Penulis: Desy Setyowati
Editor: Pingit Aria
26/4/2018, 11.58 WIB

Industri kimia termasuk lima besar pengimpor bahan baku di Indonesia. Untuk itu, Menteri Perindustrian Airlangga Hartanto mendorong industri ini agar menjalankan digitalisasi pada proses bisnisnya.

"Mengadopsi teknologi industri 4.0, mempercepat kegiatan penelitian dan pengembangan (Riset and Development/R&D) bisa mendorong produktivitas dan mengembangkan kemampuan produksi kimia," kata Airlangga dalam siaran pers, Kamis (26/4).

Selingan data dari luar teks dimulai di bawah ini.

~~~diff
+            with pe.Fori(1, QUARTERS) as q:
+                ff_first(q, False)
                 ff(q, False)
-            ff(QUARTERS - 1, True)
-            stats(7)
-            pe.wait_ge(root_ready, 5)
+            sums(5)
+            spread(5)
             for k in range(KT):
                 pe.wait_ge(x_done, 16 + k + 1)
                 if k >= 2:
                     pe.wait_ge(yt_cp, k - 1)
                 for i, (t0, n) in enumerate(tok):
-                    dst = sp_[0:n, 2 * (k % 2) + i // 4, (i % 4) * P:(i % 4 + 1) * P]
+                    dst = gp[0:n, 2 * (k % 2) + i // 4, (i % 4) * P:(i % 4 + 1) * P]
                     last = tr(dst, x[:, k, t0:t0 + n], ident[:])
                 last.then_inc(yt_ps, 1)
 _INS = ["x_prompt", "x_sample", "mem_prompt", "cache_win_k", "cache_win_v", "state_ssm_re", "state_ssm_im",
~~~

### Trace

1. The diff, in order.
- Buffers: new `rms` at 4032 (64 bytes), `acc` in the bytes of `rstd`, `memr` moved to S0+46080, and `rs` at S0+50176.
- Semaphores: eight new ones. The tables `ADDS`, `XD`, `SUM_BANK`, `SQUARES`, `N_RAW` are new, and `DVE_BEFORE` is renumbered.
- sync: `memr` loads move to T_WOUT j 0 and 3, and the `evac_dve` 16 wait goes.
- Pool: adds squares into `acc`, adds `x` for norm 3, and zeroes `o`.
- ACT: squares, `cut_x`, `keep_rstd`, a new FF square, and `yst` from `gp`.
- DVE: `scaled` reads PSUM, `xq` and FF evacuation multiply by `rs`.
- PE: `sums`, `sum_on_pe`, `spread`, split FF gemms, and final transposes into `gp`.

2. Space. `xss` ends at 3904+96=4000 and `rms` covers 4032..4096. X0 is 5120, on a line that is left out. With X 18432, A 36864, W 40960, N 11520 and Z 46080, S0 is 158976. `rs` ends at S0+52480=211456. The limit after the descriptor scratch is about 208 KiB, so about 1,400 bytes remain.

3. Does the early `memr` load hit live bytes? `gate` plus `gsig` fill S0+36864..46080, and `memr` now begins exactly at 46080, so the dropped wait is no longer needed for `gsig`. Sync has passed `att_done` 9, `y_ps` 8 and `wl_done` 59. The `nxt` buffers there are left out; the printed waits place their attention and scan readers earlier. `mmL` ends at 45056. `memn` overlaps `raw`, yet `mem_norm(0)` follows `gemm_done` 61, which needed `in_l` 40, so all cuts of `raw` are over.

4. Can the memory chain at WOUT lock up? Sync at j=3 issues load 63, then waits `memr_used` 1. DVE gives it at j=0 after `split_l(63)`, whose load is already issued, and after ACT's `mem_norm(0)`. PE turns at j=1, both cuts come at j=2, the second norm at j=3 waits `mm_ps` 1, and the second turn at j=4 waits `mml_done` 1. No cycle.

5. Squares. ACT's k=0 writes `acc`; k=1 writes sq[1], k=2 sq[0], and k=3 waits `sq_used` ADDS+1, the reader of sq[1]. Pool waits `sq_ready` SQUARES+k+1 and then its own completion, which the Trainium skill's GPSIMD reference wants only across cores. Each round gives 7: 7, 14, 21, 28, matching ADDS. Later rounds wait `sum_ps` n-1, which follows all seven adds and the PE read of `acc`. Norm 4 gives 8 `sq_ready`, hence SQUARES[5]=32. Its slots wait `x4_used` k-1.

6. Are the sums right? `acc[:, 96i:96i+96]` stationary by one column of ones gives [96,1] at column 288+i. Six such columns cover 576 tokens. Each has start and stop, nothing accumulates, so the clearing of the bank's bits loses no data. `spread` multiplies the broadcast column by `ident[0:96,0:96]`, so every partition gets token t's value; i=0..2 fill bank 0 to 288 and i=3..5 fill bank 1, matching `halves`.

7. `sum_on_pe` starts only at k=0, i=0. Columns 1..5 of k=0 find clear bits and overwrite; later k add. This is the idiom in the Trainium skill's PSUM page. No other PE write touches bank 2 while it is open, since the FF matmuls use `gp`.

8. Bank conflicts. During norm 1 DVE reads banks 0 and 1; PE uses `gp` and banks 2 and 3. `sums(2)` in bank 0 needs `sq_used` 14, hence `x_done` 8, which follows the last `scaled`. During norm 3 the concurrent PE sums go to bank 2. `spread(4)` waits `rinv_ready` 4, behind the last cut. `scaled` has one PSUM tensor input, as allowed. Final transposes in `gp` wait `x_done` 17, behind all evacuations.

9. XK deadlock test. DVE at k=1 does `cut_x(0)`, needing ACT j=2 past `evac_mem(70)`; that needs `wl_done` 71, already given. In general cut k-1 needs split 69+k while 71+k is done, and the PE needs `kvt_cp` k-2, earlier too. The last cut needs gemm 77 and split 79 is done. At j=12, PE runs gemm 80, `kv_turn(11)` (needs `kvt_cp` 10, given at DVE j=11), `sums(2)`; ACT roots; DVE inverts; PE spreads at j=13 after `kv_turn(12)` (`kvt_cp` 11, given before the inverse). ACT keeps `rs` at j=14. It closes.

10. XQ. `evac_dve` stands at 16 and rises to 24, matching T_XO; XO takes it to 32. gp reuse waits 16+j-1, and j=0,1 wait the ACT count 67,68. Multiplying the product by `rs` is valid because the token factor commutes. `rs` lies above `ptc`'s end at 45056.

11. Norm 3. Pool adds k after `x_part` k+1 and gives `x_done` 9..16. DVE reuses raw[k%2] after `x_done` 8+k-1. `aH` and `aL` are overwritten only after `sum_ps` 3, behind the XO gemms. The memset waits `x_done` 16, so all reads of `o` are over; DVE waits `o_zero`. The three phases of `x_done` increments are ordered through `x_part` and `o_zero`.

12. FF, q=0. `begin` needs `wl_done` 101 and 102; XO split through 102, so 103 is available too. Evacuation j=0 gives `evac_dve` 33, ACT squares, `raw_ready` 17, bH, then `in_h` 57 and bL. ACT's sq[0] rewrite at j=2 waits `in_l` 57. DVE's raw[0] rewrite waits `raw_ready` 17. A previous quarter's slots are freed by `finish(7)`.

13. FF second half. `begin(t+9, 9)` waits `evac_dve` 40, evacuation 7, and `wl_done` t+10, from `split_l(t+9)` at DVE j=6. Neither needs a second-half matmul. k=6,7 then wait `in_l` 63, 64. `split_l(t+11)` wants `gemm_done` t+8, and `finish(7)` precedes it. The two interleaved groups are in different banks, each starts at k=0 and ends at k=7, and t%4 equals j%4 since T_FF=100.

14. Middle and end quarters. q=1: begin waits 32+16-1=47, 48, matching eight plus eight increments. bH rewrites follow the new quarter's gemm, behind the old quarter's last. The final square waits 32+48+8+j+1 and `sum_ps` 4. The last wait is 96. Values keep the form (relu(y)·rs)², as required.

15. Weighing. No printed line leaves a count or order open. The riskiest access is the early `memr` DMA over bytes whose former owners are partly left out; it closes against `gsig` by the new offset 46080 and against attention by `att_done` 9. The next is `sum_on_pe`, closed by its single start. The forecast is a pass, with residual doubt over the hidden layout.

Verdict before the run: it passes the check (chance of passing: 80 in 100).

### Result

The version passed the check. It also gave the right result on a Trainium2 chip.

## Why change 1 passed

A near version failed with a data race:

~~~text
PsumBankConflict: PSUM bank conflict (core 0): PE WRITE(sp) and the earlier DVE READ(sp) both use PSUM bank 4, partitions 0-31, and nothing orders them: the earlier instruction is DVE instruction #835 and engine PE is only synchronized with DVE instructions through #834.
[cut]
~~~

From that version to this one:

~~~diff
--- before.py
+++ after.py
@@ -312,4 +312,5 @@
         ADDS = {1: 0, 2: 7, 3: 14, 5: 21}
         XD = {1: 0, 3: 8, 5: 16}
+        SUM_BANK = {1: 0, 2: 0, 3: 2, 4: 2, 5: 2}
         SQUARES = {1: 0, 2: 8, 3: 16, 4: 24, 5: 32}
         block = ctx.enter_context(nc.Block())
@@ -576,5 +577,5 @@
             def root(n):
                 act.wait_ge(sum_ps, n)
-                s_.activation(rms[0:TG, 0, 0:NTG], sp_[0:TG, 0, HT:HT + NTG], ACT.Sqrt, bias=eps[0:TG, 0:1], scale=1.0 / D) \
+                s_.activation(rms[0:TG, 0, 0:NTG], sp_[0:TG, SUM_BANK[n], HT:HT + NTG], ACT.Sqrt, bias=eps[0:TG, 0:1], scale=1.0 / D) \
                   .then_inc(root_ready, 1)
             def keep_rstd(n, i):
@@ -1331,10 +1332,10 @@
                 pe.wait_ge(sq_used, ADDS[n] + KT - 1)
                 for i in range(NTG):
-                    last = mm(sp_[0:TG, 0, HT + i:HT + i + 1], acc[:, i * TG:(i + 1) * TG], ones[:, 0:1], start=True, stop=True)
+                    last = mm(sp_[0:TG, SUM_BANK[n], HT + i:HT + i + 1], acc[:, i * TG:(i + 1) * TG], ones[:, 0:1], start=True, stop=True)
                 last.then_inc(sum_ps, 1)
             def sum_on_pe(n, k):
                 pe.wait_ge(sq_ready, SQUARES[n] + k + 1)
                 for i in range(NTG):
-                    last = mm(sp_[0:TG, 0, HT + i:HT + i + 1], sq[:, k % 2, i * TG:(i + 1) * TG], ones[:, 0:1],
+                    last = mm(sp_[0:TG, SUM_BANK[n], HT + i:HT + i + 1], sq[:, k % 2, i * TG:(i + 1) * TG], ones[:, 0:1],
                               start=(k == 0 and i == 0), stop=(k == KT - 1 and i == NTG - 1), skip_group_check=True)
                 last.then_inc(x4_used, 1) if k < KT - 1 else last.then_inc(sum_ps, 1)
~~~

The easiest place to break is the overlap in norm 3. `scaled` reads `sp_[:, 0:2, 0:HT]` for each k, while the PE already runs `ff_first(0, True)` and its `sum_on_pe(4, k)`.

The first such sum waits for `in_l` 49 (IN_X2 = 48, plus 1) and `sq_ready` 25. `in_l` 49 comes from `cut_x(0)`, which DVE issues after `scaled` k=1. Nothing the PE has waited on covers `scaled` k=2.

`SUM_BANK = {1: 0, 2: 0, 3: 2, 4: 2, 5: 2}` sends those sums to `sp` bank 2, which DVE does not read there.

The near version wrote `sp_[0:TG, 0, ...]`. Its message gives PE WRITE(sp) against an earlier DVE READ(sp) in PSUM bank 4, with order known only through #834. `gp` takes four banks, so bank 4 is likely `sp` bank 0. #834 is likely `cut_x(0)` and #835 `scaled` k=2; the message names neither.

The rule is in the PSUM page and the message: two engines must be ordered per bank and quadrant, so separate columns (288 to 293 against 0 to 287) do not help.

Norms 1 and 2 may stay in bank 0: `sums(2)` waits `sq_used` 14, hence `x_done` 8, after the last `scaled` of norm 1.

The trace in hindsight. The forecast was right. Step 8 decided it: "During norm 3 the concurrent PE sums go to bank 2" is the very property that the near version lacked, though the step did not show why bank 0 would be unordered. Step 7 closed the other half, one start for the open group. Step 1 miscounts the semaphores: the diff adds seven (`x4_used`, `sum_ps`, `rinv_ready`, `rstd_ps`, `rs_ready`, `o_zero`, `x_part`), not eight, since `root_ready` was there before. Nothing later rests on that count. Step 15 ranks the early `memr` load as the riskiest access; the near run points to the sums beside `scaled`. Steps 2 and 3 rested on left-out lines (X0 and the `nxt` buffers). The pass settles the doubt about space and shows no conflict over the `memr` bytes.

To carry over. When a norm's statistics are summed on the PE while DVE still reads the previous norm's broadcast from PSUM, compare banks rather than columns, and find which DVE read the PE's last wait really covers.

Apalagi, industri kimia merupakan salah satu dari lima sektor manufaktur yang menjadi percontohan implementasi industri 4.0 di Indonesia. Untuk mencapai tujuan Making Indonesia 4.0, pemerintah mendorong biaya di industri kimia yang kompetitif.

Ia mencontohkan, pembangunan fasilitas produksi kimia yang lebih dekat dengan lokasi ekstraksi gas alam akan membuat ongkos distribusi lebih ringan. Dalam jangka menengah-panjang, ongkos produksi di industri kimia diharapkan menurun. Harga yang ditetapkan untuk konsumen pun pada akhirnya bisa lebih murah.

(Baca juga: Begini Proses Revolusi Industri 4.0 Diterapkan Perusahaan Skala Besar)

Presiden Komisaris PT  Kaltim Methanol Industri (KMI) Evita Legowo mengatakan, perusahaannya memproduksi methanol grade AA sebesar 2 ribu metrik ton per hari atau sekitar 660 ribu metrik ton per tahun. Perusahannya juga sudah mengekspor 55% produknya atau sebesar 360 ribu metrik ton ke beberapa negara.

Salah satu strategi yang diterapkan perusahaan adalah lokasi yang dekat penghasil gas alam. “Dengan lokasi pabrik dan pelabuhan yang strategis, kami bisa mencapai pelanggan dengan cepat, serta harga kompetitif," ujar Evita.

Selain itu, perusahaan juga mengembangkan teknologi dan manajemen yang terintegrasi. Alhasil, biaya produksi dan distribusi menjadi lebih murah.